Load-test scenarios

A staged approach to scaling up. Each rung validates something before you commit to the next; the repo’s TEST-SCENARIOS.md covers the full progression in depth.

The ladder

100      →   1,000     →   5,000     →   25,000    →   50,000
smoke        single IP     multi-IP      half fleet    full fleet

1. Smoke test (100 devices, loopback)

Prove the toolchain end to end: generate, serve, connect, scrape. This is the Quickstart. Goal: a clean session and moving metrics.

2. Single-IP load (1,000 devices)

One IP, 1,000 ports. Point your collector at the range and run a full backup cycle. Watch rcfgsim_active_sessions and the session error mix. Goal: no errors, latency within expectation.

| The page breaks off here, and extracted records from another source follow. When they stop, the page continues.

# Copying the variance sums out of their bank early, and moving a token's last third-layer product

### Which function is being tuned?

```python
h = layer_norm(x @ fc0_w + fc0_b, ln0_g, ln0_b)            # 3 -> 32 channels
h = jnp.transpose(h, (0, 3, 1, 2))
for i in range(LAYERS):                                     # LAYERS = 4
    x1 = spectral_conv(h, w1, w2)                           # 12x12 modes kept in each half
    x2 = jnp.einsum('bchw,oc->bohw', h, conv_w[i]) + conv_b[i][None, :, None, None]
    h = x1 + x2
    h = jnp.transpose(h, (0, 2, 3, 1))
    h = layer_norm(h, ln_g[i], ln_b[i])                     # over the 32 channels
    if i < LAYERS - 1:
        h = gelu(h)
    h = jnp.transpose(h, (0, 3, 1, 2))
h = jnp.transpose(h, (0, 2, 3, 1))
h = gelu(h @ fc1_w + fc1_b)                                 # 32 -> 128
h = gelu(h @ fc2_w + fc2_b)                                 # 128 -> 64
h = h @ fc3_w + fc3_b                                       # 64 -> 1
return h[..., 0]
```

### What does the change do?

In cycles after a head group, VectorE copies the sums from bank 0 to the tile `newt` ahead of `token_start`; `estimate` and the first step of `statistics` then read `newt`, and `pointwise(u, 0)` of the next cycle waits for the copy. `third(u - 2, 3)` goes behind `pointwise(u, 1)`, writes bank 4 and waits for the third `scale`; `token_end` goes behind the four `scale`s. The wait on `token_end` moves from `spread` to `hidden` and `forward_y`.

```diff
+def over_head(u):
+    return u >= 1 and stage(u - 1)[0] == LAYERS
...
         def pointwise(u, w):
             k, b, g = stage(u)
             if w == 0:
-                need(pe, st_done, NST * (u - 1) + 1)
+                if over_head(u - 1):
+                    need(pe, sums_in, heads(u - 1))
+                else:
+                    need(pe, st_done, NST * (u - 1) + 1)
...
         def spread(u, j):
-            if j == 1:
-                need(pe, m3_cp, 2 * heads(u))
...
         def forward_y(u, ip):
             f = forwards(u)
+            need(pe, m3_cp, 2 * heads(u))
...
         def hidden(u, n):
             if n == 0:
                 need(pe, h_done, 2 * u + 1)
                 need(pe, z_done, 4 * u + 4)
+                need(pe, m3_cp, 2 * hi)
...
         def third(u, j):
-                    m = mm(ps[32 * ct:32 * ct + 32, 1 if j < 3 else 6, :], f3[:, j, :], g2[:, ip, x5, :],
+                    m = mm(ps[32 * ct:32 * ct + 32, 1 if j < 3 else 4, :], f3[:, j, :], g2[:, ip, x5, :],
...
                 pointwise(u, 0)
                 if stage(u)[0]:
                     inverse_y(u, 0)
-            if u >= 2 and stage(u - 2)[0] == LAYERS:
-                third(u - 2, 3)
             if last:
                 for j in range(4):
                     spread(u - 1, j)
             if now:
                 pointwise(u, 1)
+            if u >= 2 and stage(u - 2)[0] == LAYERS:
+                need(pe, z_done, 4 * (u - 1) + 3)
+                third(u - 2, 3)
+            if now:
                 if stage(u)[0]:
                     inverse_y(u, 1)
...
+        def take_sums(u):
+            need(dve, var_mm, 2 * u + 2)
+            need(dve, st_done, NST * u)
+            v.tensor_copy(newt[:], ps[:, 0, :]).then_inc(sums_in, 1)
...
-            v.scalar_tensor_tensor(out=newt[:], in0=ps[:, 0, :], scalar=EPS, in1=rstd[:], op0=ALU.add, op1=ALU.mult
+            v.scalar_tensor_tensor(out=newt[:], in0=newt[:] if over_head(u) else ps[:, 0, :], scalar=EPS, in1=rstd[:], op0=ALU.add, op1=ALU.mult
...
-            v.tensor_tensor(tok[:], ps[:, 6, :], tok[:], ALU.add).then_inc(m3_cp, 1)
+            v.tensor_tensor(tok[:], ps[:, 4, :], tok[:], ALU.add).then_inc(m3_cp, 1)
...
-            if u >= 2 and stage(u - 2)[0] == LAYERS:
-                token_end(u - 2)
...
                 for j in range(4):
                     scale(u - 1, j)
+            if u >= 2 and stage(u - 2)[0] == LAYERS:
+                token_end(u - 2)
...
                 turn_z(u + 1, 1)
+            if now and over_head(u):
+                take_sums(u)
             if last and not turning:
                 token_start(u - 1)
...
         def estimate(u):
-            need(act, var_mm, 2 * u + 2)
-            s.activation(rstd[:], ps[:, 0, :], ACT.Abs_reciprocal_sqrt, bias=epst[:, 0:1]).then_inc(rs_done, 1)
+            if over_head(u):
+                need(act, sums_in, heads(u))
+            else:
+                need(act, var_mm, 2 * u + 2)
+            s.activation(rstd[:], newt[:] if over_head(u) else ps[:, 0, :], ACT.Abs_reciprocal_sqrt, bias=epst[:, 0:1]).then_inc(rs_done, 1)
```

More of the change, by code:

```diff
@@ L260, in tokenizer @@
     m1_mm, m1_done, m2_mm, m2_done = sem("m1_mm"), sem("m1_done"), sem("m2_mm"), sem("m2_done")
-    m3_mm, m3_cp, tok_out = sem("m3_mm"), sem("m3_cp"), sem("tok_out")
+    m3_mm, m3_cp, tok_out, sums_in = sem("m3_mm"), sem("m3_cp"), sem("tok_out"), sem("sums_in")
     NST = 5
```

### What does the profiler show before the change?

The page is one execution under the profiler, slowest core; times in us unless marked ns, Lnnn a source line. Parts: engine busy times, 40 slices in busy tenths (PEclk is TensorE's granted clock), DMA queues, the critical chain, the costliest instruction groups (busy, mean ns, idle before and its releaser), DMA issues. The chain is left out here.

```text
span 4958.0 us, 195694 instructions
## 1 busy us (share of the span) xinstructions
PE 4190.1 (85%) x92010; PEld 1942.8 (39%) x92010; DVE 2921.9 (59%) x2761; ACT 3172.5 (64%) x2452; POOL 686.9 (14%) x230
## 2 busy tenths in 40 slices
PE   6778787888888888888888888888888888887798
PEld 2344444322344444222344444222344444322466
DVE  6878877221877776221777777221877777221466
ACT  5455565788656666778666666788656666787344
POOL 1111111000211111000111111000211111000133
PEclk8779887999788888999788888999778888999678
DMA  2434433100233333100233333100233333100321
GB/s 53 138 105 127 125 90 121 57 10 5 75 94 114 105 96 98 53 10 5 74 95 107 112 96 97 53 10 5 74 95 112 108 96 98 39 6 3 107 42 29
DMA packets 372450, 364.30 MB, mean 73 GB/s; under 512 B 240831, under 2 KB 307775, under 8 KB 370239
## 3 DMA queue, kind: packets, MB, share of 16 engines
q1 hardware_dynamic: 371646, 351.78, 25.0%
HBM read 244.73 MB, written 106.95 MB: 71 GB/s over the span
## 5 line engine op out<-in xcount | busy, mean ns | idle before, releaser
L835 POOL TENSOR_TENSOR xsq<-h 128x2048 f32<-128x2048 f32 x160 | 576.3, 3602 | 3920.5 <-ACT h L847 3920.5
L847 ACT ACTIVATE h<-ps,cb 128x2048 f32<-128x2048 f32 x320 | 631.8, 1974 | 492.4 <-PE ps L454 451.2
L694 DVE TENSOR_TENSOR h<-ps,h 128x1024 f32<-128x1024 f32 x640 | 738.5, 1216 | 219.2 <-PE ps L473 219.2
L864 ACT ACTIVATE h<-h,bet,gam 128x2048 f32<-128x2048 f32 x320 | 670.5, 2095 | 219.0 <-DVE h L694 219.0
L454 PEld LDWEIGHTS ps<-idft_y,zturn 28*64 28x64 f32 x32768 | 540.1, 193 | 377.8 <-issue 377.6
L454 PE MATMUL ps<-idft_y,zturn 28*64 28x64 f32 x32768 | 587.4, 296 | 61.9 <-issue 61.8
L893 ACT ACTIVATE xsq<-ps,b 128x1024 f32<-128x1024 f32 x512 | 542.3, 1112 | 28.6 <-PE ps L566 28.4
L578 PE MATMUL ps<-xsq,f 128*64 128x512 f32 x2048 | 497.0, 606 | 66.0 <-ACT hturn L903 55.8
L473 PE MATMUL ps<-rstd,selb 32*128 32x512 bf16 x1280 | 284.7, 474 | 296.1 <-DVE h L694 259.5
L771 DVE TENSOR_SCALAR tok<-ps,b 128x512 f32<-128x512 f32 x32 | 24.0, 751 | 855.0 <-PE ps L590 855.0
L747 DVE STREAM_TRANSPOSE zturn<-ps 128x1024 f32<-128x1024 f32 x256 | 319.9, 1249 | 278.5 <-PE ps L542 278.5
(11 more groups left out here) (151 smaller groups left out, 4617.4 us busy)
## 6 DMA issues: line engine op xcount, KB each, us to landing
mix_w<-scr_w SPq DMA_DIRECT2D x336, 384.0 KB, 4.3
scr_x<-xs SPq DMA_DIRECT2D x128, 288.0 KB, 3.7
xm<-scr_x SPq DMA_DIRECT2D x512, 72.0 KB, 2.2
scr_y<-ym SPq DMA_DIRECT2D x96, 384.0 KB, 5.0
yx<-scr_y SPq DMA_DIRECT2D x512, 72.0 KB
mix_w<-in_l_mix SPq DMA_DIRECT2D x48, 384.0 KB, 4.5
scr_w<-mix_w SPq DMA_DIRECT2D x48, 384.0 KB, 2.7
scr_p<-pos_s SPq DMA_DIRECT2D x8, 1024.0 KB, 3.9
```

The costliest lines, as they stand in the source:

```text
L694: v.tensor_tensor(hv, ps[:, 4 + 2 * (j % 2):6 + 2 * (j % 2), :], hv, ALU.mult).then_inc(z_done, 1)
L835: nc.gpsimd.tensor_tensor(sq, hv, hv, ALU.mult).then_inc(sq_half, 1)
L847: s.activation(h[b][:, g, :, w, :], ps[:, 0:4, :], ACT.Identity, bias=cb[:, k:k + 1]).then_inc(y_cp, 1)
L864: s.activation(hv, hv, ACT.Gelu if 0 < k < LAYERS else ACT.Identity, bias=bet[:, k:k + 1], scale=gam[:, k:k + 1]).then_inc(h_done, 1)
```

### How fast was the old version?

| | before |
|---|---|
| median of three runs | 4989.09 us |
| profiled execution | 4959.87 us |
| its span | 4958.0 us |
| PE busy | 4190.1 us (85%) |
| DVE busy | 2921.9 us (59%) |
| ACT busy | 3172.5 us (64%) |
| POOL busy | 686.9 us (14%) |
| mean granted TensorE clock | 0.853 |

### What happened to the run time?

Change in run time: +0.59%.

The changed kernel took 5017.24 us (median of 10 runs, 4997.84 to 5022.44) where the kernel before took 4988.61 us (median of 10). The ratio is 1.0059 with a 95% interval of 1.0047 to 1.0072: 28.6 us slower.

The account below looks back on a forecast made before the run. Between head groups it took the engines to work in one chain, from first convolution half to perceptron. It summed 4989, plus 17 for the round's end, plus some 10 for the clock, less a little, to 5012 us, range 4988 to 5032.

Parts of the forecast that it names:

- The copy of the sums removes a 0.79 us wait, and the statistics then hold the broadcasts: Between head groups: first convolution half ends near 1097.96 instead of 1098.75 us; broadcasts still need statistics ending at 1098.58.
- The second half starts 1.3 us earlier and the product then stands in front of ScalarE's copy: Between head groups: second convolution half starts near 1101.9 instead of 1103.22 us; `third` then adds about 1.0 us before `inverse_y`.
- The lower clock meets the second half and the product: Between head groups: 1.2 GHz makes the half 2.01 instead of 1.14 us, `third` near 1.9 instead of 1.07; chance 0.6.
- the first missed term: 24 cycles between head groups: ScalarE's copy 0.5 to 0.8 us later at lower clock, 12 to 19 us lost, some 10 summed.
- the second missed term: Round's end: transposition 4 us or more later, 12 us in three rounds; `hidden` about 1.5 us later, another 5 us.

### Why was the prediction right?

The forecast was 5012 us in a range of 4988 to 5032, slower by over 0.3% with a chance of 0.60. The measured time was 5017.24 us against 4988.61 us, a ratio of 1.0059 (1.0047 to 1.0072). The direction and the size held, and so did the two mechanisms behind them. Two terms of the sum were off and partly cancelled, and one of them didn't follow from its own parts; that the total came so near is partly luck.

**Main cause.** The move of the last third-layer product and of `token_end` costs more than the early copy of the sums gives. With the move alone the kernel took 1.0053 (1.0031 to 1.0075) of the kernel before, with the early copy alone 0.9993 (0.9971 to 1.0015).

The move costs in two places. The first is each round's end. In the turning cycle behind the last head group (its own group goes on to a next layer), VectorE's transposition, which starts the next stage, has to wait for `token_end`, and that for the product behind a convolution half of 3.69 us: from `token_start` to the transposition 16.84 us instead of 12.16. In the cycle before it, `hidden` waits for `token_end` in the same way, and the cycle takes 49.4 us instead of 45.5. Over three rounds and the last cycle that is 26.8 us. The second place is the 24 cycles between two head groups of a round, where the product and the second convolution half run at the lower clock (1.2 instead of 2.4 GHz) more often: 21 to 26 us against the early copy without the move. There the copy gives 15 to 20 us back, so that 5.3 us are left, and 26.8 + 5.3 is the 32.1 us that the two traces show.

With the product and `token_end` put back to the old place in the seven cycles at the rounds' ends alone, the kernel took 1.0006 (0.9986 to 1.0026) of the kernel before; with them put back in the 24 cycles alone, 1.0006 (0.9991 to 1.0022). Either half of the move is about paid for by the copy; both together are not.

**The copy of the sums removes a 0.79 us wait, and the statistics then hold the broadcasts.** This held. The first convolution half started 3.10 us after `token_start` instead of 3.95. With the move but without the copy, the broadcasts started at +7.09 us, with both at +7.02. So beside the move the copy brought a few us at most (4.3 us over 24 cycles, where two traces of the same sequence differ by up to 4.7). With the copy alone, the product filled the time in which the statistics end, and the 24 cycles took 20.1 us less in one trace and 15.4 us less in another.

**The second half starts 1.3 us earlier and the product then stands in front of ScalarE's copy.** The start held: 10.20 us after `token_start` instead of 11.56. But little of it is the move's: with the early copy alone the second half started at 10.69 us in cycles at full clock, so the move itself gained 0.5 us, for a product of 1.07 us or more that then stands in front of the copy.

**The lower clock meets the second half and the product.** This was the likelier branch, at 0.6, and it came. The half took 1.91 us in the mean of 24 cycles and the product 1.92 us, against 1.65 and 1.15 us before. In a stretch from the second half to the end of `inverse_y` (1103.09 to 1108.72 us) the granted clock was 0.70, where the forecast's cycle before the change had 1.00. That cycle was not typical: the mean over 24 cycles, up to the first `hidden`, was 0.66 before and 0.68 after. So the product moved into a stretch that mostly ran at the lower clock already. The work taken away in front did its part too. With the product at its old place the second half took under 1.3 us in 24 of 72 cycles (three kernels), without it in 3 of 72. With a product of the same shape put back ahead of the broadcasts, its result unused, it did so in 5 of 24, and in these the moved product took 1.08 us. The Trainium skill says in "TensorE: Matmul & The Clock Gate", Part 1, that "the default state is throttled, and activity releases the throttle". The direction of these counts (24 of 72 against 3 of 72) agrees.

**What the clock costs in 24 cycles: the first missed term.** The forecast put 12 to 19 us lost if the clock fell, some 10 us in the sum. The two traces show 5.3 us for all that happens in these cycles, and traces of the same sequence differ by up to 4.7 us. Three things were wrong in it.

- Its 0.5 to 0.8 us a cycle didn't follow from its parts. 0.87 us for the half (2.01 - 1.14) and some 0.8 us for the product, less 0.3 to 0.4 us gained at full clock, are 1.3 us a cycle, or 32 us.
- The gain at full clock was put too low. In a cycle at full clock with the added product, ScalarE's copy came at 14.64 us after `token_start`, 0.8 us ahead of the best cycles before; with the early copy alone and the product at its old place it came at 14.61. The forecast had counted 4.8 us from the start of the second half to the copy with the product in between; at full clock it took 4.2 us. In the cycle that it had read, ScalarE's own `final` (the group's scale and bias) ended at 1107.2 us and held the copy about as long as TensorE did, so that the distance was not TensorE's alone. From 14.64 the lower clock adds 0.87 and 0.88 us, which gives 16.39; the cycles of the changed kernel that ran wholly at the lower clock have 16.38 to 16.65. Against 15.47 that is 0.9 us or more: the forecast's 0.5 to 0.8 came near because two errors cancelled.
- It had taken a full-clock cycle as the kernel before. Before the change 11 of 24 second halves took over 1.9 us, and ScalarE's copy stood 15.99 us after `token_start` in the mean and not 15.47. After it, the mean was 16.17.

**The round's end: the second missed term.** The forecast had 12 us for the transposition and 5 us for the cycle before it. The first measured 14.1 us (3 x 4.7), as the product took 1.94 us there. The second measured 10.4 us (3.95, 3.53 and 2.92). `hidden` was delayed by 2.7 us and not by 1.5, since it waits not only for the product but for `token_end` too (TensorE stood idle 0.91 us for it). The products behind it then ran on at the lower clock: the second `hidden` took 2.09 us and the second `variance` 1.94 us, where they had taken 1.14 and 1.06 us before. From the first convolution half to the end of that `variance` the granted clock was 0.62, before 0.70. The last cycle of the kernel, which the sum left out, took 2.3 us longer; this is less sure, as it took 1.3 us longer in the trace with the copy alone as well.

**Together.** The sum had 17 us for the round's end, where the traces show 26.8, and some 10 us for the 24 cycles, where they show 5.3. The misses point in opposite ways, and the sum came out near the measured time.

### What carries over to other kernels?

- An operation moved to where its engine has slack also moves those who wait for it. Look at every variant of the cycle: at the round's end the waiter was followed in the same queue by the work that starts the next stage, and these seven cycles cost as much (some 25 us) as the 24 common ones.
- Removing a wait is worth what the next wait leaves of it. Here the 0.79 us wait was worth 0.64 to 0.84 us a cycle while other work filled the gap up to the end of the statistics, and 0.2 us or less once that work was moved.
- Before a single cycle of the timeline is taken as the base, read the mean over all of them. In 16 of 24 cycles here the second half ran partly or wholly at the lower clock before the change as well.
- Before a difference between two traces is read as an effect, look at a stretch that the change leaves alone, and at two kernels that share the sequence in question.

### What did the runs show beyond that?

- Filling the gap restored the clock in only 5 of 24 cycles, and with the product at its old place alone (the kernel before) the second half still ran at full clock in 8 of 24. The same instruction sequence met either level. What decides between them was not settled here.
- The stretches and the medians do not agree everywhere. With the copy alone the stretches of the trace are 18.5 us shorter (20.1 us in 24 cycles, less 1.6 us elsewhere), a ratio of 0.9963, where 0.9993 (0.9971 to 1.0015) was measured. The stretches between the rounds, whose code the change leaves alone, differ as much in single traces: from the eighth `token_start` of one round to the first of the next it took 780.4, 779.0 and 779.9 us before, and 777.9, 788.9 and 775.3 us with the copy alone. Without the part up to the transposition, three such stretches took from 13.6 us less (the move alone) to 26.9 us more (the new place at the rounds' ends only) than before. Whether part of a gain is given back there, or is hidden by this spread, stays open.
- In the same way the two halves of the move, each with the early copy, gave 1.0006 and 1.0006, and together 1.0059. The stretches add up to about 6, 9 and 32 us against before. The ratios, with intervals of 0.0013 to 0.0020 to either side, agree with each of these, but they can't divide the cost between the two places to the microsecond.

3. Multi-IP (5,000 devices)

Move to systemd instances and IP aliases — e.g. 2 IPs × 2,500 ports. This validates that your tooling handles many addresses and that per-instance drain works.

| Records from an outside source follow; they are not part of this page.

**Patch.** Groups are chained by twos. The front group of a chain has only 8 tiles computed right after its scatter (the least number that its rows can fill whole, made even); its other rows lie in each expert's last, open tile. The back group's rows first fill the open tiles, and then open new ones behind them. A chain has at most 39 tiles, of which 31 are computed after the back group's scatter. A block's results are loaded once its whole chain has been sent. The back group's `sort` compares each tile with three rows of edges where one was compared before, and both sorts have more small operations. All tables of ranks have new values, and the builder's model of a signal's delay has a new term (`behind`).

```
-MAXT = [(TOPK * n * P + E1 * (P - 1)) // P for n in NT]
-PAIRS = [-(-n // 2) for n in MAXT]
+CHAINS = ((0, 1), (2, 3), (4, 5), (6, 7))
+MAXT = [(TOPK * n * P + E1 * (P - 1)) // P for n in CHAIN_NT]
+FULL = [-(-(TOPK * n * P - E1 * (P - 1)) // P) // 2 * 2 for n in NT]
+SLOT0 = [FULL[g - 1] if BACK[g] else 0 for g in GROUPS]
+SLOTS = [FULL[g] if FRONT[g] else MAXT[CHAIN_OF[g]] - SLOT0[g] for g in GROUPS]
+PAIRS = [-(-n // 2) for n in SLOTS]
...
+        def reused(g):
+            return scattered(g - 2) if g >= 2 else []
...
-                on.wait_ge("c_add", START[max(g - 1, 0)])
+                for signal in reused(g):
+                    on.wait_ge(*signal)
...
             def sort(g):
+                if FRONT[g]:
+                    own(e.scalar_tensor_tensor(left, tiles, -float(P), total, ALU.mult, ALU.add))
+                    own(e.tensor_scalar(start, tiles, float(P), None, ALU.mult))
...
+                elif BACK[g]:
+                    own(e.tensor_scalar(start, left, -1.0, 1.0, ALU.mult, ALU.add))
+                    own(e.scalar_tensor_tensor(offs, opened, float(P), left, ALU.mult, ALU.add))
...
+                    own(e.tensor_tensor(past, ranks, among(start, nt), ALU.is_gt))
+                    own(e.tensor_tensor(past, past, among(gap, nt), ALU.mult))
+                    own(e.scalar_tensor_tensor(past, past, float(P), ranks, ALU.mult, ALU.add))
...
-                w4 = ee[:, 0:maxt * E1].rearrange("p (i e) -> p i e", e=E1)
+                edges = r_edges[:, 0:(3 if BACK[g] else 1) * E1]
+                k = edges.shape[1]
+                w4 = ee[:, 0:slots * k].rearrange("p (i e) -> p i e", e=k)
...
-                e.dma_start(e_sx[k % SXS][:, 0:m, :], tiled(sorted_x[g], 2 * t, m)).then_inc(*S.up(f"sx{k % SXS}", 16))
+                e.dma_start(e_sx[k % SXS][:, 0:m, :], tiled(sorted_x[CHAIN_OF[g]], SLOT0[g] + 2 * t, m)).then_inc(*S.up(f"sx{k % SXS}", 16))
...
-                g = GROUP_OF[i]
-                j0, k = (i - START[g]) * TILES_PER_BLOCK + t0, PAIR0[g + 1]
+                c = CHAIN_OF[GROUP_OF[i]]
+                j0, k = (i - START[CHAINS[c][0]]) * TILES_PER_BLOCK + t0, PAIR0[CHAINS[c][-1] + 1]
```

4. Half fleet (25,000 devices)

10 IPs × 2,500 ports. Now you’re exercising scheduler fairness and burst handling: fire all backups in a tight window and watch for queueing, timeouts, and resource pressure on both sides. Introduce faults at a low rate here.

5. Full fleet (50,000 devices)

20 IPs × 2,500 ports on the reference host (12 vCPU / 48 GB). This is the production-shaped test: a realistic size distribution, faults at a realistic rate, and a full collection cycle. Goal: characterize throughput, tail latency, and the resource envelope of the system under test.

What to measure at each rung

Throughput — rate(rcfgsim_sessions_total{result="ok"}[1m])
Error mix — non-ok results as a share of total
Tail latency — p95/p99 of rcfgsim_command_duration_seconds
Concurrency headroom — rcfgsim_active_sessions vs your cap
Host envelope — Go/process collectors (goroutines, FDs, CPU, memory)

See Grafana queries for the exact PromQL.

Tips for clean runs

Keep the same host key across restarts so clients don’t see host-key-changed warnings.
Use a fixed --seed so each run faces the identical fleet.
Restart instances with systemctl restart to get a graceful drain rather than killing them.